This week, as I was working on Sunday’s message, “Our Rest” based on Hebrews 4:1-13, my mind wandered back to 1975 and a living room in Bethesda, Maryland. It was the home of a good friend named John whose parents had invited several of us to dinner with a professor of church history from Gordon Conwell Theological Seminary. Now at that time none of us around the table had any plans of going to seminary. In fact, none of us knew that the professor would be there. All any of us knew was that we wanted to hang with John, and the rite of passage was coming to a Sunday evening dinner with his parents.
Until this week I hadn’t thought about that dinner in years, but it’s one I’ll never forget. It isn’t the food that makes that night memorable. It isn’t the hospitality. It isn’t what Dr. Lovelace had to say. What makes it one of those memorable moments is what I saw Dr. Lovelace doing prior to the meal. As we sat around the living room talking, Dr. Lovelace was in the same room relaxing. He was reading The Washington Post and playing the piano at the same time! I’ve never seen anyone do that before or since. With The Washington Post editorial page spread out in front of him on the baby grand piano, he played Bach, Beethoven and the works of other classical composers. Have you ever seen anyone read the paper and play the piano at the same time? It seems inconceivable that someone could relax in that way.
A few years after that meal he authored a book that has been a “go-to” for Christian leaders for the last forty years. It’s titled, The Dynamics of Spiritual Life: An Evangelical Theology of Renewal. In it, Lovelace makes a statement that completely relates to what we are going to be studying this week. He says, “If we start each day with our personal security not resting on the accepting love of God and the sacrifice of Christ, but on our present achievements, such arguments will not quiet the human conscience and so we are inevitably moved to either discouragement and apathy or to a self-righteousness or some form of idolatry that tries to falsify the record to achieve some sense of peace. But the faith that is able to warm itself at the fire of God’s love and what Jesus has done for us instead of having to steal love from all these other sources will find the very root of it.”

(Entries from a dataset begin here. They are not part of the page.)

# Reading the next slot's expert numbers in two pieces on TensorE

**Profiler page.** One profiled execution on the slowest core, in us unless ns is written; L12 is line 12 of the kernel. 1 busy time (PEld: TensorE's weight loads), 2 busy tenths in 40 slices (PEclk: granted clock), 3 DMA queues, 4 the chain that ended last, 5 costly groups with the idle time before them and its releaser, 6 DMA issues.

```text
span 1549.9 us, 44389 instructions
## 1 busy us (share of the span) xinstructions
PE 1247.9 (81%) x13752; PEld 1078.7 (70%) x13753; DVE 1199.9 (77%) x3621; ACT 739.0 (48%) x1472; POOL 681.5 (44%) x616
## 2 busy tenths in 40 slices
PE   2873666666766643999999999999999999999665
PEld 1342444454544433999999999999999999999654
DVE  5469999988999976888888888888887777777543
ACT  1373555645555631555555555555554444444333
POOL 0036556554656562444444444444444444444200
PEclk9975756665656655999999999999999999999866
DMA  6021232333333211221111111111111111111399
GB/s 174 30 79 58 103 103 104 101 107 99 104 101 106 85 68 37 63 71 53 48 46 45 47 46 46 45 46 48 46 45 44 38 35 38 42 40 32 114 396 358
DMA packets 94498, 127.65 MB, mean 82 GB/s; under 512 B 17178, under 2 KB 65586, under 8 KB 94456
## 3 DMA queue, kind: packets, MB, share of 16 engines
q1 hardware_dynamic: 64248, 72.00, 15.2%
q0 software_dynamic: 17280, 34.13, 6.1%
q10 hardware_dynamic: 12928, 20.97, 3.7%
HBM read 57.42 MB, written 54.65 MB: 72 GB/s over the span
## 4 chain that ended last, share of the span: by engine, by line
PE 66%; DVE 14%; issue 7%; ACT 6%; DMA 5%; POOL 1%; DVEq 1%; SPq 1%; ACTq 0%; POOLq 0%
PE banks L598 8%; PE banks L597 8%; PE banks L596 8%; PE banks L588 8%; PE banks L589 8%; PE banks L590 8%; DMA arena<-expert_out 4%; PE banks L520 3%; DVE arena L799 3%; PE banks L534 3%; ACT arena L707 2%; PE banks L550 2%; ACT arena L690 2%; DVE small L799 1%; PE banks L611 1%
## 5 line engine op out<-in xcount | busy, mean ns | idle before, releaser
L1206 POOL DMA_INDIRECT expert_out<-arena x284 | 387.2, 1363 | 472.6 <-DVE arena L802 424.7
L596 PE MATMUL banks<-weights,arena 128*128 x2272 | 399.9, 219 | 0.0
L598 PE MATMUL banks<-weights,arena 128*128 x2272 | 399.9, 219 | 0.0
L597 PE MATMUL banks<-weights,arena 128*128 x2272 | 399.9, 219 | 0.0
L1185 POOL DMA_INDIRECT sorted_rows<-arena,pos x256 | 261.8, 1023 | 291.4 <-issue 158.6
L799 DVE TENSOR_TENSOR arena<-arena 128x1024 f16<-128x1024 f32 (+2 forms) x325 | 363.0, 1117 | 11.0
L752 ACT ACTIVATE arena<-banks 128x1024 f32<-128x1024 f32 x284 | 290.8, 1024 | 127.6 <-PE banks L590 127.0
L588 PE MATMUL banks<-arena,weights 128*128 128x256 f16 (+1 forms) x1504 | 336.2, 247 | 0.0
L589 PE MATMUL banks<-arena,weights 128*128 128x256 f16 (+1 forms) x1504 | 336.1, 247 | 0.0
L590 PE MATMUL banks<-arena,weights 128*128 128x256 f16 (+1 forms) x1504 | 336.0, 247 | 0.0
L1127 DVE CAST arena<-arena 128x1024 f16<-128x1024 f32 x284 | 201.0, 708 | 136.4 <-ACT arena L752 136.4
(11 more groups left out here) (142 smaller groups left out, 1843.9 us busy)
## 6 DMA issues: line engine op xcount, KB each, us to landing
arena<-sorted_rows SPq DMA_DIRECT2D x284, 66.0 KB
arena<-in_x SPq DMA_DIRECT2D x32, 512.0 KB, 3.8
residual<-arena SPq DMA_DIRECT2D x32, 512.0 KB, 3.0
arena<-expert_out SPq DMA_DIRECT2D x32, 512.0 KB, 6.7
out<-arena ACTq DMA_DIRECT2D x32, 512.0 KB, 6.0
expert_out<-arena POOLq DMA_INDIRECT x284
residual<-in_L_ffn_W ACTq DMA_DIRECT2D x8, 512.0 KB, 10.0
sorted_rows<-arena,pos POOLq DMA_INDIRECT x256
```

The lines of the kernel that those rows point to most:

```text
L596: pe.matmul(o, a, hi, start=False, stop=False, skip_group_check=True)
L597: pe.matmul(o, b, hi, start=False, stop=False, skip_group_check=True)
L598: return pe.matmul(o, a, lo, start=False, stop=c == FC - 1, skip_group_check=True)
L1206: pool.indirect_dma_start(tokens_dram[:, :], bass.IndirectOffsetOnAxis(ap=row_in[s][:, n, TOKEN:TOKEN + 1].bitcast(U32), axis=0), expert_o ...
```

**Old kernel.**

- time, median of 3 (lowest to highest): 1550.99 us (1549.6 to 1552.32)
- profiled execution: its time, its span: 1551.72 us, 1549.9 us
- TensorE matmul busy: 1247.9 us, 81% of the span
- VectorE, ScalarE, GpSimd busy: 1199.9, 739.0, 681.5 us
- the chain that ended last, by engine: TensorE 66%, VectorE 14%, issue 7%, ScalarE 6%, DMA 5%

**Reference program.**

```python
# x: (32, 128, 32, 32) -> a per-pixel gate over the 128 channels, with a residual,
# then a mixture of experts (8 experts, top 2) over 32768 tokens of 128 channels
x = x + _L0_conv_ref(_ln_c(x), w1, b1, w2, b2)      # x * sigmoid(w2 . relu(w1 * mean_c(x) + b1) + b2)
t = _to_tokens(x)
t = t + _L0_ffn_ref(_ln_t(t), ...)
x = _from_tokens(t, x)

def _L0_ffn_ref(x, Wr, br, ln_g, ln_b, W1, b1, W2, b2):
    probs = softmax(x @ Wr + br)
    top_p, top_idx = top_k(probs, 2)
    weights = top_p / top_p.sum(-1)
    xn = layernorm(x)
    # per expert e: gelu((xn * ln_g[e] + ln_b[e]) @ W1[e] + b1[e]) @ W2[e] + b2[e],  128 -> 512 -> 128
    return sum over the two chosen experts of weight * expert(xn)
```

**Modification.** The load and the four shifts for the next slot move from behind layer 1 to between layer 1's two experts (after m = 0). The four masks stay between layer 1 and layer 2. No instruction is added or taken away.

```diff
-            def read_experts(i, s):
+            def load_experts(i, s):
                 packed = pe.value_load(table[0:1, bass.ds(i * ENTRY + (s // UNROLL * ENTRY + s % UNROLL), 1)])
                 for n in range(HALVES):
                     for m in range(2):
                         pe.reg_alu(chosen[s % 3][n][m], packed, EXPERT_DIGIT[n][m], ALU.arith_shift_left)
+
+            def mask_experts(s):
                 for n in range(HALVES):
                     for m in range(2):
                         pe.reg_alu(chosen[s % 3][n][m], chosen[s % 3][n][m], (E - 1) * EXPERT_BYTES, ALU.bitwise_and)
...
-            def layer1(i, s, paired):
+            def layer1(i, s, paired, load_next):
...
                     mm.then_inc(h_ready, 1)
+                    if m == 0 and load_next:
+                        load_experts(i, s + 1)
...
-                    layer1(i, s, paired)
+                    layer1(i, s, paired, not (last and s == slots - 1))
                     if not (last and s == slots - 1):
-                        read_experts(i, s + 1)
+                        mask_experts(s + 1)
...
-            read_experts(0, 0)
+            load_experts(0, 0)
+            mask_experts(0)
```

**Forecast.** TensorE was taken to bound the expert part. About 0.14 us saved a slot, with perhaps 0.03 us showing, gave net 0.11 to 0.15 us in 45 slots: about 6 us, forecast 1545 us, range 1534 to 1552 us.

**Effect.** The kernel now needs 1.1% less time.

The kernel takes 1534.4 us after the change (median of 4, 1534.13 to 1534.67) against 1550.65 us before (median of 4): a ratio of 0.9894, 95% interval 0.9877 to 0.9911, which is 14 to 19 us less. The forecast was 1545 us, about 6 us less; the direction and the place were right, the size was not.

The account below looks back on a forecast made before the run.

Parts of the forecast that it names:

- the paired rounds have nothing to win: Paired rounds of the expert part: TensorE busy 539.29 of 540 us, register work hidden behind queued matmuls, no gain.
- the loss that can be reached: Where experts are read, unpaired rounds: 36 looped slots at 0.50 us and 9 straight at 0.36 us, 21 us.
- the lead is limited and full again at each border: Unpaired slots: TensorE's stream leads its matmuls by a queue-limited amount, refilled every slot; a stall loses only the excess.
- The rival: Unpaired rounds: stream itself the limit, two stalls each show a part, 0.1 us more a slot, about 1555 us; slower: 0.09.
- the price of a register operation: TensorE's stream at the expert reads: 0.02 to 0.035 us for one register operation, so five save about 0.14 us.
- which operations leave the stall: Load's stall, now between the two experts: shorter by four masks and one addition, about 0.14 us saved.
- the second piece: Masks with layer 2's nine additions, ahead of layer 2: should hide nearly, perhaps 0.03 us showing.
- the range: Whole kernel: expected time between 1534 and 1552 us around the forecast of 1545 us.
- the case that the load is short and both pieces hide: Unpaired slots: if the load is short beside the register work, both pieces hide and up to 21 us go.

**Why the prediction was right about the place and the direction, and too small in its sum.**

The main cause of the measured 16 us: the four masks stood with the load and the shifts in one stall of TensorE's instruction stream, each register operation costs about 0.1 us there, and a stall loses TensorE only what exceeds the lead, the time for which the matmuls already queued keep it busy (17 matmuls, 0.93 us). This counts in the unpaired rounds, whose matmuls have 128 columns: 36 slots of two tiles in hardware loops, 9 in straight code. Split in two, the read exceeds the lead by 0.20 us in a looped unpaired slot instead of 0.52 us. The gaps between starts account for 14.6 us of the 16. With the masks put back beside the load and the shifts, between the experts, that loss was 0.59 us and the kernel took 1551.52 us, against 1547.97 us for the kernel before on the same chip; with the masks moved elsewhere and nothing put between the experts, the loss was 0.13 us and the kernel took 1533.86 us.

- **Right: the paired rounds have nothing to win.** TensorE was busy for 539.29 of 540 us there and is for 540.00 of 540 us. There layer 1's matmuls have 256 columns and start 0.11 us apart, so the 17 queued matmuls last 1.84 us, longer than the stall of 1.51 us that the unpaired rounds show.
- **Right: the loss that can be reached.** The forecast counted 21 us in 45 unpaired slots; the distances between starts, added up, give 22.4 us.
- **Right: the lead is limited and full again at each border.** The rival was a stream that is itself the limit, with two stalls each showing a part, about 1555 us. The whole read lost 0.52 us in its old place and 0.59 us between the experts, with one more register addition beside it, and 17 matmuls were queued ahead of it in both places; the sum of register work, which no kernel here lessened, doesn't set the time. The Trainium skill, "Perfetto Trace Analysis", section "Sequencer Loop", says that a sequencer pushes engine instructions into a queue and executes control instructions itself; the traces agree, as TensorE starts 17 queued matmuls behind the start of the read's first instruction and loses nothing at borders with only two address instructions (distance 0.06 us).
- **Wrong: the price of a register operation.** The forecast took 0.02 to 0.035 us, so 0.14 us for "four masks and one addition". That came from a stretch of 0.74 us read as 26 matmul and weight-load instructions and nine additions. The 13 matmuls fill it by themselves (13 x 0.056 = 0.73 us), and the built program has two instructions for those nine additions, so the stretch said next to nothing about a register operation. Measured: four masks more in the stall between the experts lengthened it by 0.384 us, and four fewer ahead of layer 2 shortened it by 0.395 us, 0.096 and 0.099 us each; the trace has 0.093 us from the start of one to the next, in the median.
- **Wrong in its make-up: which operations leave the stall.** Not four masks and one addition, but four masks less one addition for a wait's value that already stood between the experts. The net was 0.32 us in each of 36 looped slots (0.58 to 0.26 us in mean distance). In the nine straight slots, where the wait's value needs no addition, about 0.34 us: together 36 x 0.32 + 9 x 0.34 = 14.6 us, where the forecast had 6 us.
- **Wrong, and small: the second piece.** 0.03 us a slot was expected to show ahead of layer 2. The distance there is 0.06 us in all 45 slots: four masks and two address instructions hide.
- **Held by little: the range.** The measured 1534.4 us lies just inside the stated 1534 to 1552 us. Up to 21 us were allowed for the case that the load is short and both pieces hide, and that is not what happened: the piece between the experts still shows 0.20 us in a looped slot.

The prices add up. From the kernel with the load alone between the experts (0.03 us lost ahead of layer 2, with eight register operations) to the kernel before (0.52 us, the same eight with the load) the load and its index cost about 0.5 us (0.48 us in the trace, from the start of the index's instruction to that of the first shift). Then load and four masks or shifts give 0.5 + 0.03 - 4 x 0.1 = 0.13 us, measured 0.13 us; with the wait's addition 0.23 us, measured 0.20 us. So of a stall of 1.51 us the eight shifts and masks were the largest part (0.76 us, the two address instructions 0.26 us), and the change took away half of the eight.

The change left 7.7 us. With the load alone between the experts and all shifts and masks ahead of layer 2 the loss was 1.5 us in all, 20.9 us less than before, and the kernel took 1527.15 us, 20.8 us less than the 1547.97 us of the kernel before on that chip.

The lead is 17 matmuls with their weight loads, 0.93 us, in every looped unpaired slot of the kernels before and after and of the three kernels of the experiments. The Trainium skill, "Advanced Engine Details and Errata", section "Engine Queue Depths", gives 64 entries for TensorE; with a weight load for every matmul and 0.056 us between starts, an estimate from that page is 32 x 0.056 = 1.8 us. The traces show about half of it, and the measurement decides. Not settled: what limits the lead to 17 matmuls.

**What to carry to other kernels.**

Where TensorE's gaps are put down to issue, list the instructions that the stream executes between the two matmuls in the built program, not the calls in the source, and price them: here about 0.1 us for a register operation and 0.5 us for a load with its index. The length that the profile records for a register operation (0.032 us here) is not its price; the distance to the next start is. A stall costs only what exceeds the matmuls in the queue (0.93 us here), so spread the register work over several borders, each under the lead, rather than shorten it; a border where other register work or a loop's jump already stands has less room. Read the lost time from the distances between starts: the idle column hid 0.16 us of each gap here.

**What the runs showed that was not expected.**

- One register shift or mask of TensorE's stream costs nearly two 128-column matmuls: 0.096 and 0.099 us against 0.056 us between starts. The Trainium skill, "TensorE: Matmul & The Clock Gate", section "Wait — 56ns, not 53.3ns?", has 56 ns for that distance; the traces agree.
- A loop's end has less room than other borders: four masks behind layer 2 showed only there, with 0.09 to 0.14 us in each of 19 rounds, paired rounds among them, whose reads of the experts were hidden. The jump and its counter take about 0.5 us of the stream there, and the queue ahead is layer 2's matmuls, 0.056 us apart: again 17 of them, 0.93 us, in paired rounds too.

We’re in our third week of this series “Full Disclosure – Hebrews”. Remember the audience. They are Jewish believers. Many of whom are former Jewish priests who are asking the question all of us ask in the midst of our pain: “If God loves me so much, why is my life so hard?” And the answer is to fix our eyes on Jesus. You know what happens when you do that? You begin to see Jesus in all His beauty. You begin to see some of the amazing facets of His beauty and how each one of them corresponds to our deepest needs. And this week we will see Him as “Our Rest”.
A few weeks ago Chris Ansell preached on Sabbath rest. But this week we go in a different direction. We go where the preacher takes us in Hebrews 4:1-13 to find Jesus as our deepest Rest.
In preparation for Sunday’s message you may wish to consider the following:
- How formative is Psalm 95 to the preacher and his message?
- How is the Lord’s warning in Deuteronomy 8 heeded by the 4th Commandment?
- How is our quest for significance and worth altered by rest?
- In these thirteen verses the preacher speaks of several kinds of rest. Can you identify them?
- On what grounds did God rest on the seventh day? In other words, why did He rest?
- Do you agree with this statement? “Our deep sense of restlessness comes from our insatiable desire to prove ourselves.” Why or why not?
- How do you think verses 12 & 13 fit with all the preacher is saying about rest?
- Where is the rest in verse 13?
- The preacher is clearly harkening back to Genesis 3 in verse 13. Why? What can we learn about rest from Adam and Eve and their hiding?
- The word “exposed” means “to be laid open.” Here the preacher is pointing directly to Jesus. How? How is Jesus our deepest Rest?